A concrete example: a Grade 5 student with an unstable understanding of equivalent fractions will hit structural difficulty as soon as the class moves to adding fractions with unlike denominators. That connection is deterministic — equivalent fractions understanding is a hard prerequisite. If a teacher can see, heading into the transition between units, exactly which students carry the specific prerequisite gap, they can plan a targeted bridging activity rather than discovering the blocker mid-unit when there's less time to address it.
5. The Cross-Section Pattern
The fifth signal is one that individual classroom teachers rarely have access to, but that department leads and curriculum coordinators need: whether a misconception or gap pattern is appearing consistently across multiple sections of the same grade level and subject. This cross-section signal is what distinguishes a student problem from a curriculum problem.
If one section of 6th-grade math shows a cluster of students with the impetus-theory misconception, it might reflect the instruction in that classroom. If three sections of 6th-grade science all show the same misconception clustering at the same point in the force and motion unit, the more likely explanation is that the curriculum sequence isn't addressing the misconception before students have the opportunity to form it.
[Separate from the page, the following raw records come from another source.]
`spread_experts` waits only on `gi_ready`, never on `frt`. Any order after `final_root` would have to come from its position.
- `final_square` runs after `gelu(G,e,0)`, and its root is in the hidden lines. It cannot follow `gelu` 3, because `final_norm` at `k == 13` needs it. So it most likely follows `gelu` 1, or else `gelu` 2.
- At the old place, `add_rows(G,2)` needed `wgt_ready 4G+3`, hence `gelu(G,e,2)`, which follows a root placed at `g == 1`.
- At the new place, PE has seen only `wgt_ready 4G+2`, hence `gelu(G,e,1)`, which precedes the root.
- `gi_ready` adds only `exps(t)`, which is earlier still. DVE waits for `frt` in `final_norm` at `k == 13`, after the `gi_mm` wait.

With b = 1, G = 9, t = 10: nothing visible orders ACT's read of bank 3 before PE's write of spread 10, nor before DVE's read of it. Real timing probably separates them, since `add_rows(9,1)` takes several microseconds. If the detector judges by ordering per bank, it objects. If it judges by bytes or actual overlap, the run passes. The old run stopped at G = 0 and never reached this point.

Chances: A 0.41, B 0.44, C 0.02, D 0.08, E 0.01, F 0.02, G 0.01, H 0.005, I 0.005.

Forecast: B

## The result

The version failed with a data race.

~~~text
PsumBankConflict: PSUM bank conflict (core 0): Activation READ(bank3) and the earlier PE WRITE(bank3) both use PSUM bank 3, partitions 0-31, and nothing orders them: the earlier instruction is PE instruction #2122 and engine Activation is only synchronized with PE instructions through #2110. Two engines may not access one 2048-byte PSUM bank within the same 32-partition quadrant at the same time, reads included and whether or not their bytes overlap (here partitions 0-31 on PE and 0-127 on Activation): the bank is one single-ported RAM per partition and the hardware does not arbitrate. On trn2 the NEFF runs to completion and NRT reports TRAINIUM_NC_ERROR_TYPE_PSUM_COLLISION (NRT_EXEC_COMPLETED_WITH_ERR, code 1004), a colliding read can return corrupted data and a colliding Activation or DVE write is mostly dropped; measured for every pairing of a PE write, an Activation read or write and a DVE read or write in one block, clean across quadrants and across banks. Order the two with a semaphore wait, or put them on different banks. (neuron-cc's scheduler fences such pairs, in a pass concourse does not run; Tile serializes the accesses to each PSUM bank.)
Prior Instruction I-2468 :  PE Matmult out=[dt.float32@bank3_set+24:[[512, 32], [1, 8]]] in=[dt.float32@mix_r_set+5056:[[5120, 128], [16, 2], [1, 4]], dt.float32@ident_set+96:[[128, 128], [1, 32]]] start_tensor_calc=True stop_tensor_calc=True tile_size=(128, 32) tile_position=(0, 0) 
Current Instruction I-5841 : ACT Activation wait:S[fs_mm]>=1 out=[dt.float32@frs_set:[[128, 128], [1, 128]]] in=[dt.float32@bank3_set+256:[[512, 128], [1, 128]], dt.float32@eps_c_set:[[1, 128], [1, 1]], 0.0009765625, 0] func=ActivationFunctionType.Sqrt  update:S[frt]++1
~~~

The intervention required in the second case is a curriculum revision, not a re-teaching event in individual classrooms.
This is the signal that most tools provide last, if at all — it appears in year-end summative analysis, long after the current cohort has moved on. Making it available during the school year, aggregated across sections, is what enables the kind of mid-year curriculum adjustment that department heads know they should be doing but currently can't because the data isn't organized to support it.
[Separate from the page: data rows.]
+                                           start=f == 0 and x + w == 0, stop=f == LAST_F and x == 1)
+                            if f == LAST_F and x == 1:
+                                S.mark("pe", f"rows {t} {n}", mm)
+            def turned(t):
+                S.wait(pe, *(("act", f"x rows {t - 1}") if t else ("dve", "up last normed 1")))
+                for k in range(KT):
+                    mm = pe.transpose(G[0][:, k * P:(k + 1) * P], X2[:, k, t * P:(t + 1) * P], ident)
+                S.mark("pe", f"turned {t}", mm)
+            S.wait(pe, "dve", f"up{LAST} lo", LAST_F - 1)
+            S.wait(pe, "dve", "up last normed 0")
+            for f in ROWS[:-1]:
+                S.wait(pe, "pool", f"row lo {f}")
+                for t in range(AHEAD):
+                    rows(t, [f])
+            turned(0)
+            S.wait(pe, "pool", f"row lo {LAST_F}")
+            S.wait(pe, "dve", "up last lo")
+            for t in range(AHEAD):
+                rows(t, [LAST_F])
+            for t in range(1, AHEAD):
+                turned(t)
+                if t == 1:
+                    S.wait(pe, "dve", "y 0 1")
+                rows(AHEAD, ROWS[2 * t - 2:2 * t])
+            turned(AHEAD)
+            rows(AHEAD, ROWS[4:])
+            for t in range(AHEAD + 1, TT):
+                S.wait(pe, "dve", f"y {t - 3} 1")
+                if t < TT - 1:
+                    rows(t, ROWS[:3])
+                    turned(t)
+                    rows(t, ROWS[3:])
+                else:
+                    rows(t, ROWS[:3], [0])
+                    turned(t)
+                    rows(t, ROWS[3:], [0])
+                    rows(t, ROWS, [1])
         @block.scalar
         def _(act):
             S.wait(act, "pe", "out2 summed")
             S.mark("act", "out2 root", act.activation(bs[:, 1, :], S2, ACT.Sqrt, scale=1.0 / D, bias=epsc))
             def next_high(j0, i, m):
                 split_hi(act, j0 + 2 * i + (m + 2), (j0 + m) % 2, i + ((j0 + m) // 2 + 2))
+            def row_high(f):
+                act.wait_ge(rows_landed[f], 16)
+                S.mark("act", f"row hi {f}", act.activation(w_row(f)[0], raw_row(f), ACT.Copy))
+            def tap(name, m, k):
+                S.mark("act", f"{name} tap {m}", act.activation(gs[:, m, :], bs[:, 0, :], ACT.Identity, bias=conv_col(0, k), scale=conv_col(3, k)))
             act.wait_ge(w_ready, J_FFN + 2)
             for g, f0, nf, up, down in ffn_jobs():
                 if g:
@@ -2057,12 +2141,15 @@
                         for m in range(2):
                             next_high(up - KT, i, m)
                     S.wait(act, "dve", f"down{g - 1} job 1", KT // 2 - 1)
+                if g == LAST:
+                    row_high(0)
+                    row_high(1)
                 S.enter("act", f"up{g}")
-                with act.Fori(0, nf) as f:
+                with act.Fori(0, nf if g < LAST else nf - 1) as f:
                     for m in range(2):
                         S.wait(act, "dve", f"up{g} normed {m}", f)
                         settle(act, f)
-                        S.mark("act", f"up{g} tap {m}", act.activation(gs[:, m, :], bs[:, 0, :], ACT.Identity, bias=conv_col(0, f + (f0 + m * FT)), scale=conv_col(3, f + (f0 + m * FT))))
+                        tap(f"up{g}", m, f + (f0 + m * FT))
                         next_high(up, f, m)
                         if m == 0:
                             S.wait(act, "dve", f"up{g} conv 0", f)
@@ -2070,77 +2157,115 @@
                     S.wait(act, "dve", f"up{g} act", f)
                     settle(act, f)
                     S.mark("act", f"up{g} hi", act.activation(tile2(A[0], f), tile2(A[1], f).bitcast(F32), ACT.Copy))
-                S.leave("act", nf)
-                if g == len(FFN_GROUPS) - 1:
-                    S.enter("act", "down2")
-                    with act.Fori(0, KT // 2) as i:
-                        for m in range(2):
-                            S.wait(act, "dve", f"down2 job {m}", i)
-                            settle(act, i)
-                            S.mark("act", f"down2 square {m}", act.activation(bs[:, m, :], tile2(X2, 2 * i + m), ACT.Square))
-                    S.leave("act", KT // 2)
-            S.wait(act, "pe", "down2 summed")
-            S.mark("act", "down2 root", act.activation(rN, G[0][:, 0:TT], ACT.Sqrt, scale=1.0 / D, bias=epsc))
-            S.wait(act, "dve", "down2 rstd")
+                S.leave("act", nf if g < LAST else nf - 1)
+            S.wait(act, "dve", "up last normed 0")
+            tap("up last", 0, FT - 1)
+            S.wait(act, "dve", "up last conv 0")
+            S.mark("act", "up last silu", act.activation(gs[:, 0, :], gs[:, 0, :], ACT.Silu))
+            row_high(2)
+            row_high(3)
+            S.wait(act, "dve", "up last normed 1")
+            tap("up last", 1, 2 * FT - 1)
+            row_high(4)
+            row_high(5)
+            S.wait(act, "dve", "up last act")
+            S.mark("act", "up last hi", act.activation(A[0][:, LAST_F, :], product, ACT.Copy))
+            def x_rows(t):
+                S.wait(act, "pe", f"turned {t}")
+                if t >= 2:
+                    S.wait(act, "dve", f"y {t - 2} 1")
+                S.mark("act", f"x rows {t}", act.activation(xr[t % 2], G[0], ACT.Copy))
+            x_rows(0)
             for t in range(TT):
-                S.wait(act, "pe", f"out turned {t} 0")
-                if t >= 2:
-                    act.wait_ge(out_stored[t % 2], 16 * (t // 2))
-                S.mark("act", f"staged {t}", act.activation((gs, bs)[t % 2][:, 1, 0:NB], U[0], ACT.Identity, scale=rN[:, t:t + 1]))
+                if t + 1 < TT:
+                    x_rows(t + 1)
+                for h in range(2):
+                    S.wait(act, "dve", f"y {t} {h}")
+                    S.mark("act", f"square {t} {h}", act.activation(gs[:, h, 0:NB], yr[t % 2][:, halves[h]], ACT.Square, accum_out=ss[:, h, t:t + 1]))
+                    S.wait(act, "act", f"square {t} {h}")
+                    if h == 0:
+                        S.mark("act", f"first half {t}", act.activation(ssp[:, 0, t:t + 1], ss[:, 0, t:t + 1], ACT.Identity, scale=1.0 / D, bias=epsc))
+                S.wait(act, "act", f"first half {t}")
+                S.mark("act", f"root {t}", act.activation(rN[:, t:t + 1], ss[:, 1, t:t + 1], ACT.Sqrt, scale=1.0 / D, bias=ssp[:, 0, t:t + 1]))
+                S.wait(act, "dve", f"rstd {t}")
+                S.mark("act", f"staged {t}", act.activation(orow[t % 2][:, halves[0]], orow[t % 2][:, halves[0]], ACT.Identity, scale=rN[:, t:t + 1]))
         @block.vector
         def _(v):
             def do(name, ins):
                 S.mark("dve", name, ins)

What these five signals share is a common structure: they're specific enough to drive a decision, timed within the window when action is still possible, and organized at the level of conceptual understanding rather than performance score. Most current tools provide approximations of some of these signals, delivered too late and at the wrong level of abstraction. The gap between what's available and what's actually decision-relevant is the gap we're trying to close.